Where Every Story Blooms

    “It’s upsetting from a father’s perspective.”

    The way he clicked his tongue seemed cunning. As my complicated mind cooled down, things I had overlooked before started to bother me little by little.

    Come to think of it, there were many strange parts. Wouldn’t it have been simpler to kill the real person rather than fabricate a corpse? Why didn’t Chairman Joo do that? If 4HAE Group had taken action, finding one child would have been no big deal, so why didn’t they search further and decide to leave me alone like that?

    I thought perhaps they had mistakenly killed someone else thinking it was me, but unfortunately, that possibility was low. As soon as I thought about it, Joo Do-hwa’s words came to mind.

    ‘Because he was wearing the same clothes as you, father must have thought it was you.’
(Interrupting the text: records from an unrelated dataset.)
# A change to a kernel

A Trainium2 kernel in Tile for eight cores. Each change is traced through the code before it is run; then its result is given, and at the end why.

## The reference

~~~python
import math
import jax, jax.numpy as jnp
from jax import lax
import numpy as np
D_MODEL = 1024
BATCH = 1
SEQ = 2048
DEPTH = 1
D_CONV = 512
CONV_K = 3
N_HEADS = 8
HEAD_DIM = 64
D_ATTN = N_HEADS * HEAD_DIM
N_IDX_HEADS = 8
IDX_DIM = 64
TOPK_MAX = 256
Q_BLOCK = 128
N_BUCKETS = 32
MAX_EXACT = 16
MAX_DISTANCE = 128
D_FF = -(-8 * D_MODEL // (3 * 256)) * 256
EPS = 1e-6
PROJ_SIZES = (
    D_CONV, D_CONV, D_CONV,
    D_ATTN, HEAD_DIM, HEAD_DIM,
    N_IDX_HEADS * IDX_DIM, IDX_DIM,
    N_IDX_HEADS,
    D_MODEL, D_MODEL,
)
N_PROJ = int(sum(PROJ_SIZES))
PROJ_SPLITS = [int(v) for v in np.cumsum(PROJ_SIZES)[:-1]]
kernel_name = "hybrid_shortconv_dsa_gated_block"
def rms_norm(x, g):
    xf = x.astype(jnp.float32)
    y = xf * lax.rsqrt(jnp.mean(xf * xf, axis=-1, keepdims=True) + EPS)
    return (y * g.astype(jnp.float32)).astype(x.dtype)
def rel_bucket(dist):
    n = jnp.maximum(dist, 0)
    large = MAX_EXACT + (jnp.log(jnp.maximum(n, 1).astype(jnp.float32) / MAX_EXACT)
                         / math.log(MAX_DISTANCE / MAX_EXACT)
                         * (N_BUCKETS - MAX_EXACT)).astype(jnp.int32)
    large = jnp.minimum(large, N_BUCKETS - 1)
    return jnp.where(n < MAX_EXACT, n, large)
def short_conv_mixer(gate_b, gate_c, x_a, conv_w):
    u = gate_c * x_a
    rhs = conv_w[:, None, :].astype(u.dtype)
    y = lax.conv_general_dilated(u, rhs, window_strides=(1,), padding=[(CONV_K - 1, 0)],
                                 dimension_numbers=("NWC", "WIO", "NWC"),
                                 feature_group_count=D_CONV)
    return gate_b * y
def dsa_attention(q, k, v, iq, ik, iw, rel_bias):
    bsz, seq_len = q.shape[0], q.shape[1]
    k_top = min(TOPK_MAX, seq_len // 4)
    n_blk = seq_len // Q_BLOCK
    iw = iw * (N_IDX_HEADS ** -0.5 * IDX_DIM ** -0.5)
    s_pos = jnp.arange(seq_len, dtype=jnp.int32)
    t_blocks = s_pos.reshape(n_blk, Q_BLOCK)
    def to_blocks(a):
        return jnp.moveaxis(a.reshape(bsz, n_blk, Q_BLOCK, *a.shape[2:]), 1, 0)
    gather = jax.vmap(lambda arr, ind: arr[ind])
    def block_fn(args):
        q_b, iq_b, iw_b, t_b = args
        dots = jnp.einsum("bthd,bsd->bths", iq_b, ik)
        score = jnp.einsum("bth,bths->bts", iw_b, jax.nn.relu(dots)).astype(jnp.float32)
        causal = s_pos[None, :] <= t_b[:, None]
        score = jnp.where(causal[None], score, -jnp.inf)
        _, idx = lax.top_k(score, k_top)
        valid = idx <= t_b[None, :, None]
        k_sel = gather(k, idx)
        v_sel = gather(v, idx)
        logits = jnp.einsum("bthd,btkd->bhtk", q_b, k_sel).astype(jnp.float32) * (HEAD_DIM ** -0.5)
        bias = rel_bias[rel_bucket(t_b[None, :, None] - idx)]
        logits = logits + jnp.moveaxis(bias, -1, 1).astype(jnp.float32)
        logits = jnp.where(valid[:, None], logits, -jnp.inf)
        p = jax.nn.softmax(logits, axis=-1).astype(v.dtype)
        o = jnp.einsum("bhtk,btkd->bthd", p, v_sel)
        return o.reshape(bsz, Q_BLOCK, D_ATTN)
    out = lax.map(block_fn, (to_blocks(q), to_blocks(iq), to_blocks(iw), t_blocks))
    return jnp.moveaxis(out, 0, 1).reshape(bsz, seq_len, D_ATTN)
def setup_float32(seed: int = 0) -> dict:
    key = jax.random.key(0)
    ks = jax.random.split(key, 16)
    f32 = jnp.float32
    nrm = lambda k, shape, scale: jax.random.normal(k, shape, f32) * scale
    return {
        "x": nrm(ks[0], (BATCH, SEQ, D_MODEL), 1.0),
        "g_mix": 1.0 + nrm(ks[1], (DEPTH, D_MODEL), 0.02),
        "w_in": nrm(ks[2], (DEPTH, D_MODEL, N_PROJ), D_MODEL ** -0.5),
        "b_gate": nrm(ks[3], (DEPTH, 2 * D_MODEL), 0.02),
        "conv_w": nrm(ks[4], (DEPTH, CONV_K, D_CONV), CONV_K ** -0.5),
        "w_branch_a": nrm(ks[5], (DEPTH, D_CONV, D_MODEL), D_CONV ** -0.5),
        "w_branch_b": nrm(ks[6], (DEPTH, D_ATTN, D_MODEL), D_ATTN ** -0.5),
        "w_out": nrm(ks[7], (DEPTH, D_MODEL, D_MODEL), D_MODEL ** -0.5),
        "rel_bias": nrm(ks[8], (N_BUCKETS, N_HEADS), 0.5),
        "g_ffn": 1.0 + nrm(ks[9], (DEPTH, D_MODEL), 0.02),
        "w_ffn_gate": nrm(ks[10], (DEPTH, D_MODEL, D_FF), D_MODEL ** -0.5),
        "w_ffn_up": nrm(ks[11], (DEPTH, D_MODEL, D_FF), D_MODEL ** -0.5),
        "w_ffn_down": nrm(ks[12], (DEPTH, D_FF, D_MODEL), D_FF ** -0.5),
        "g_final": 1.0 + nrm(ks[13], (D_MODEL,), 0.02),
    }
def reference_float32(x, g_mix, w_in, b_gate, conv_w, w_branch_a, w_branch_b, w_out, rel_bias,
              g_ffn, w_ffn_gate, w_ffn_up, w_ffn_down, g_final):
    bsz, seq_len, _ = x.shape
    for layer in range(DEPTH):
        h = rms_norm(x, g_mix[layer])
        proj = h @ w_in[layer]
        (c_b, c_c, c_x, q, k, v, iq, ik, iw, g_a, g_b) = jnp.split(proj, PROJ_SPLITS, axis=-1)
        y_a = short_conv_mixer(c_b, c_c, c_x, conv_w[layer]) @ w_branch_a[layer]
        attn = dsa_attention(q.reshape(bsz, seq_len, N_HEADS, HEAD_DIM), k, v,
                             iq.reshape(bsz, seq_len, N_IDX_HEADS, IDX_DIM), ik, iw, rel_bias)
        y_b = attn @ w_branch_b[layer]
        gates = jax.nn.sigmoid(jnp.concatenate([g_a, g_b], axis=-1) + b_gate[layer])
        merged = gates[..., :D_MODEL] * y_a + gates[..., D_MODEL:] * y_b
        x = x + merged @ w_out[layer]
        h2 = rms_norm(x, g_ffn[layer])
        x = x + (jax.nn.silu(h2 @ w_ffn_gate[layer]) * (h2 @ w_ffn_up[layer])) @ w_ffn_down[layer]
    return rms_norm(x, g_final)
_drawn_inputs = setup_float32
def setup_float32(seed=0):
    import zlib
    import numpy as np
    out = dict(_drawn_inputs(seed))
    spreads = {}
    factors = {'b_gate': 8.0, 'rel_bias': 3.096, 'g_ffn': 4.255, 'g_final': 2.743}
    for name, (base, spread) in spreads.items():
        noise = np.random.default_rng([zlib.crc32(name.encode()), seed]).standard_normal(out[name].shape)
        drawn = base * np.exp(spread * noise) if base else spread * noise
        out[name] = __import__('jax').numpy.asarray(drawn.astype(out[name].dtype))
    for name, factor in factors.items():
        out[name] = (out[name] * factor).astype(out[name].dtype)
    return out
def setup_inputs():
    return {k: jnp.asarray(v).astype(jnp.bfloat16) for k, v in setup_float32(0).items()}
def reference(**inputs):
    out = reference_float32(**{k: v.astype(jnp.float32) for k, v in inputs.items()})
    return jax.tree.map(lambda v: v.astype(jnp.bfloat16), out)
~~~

    At that time, I was wearing expensive clothes that Logan had provided for me. A child wearing such high-end clothes would have been too well-off to be mistaken for someone like me. The chances of a child of similar age accidentally wearing the same clothes and drowning in the sea were also slim, so the fact that ‘they fabricated another child’s corpse to look like me’ wouldn’t change matters.

    “It’s not like the dead will come back to life anyway.”

    Yet Chairman Joo, who should have been the culprit, said I was dead. He smiled with satisfaction as if everything was going according to plan, saying he retrieved the body with his own hands. Far from recognizing me standing right in front of him, he didn’t even suspect that I might be the real ‘hyung’.’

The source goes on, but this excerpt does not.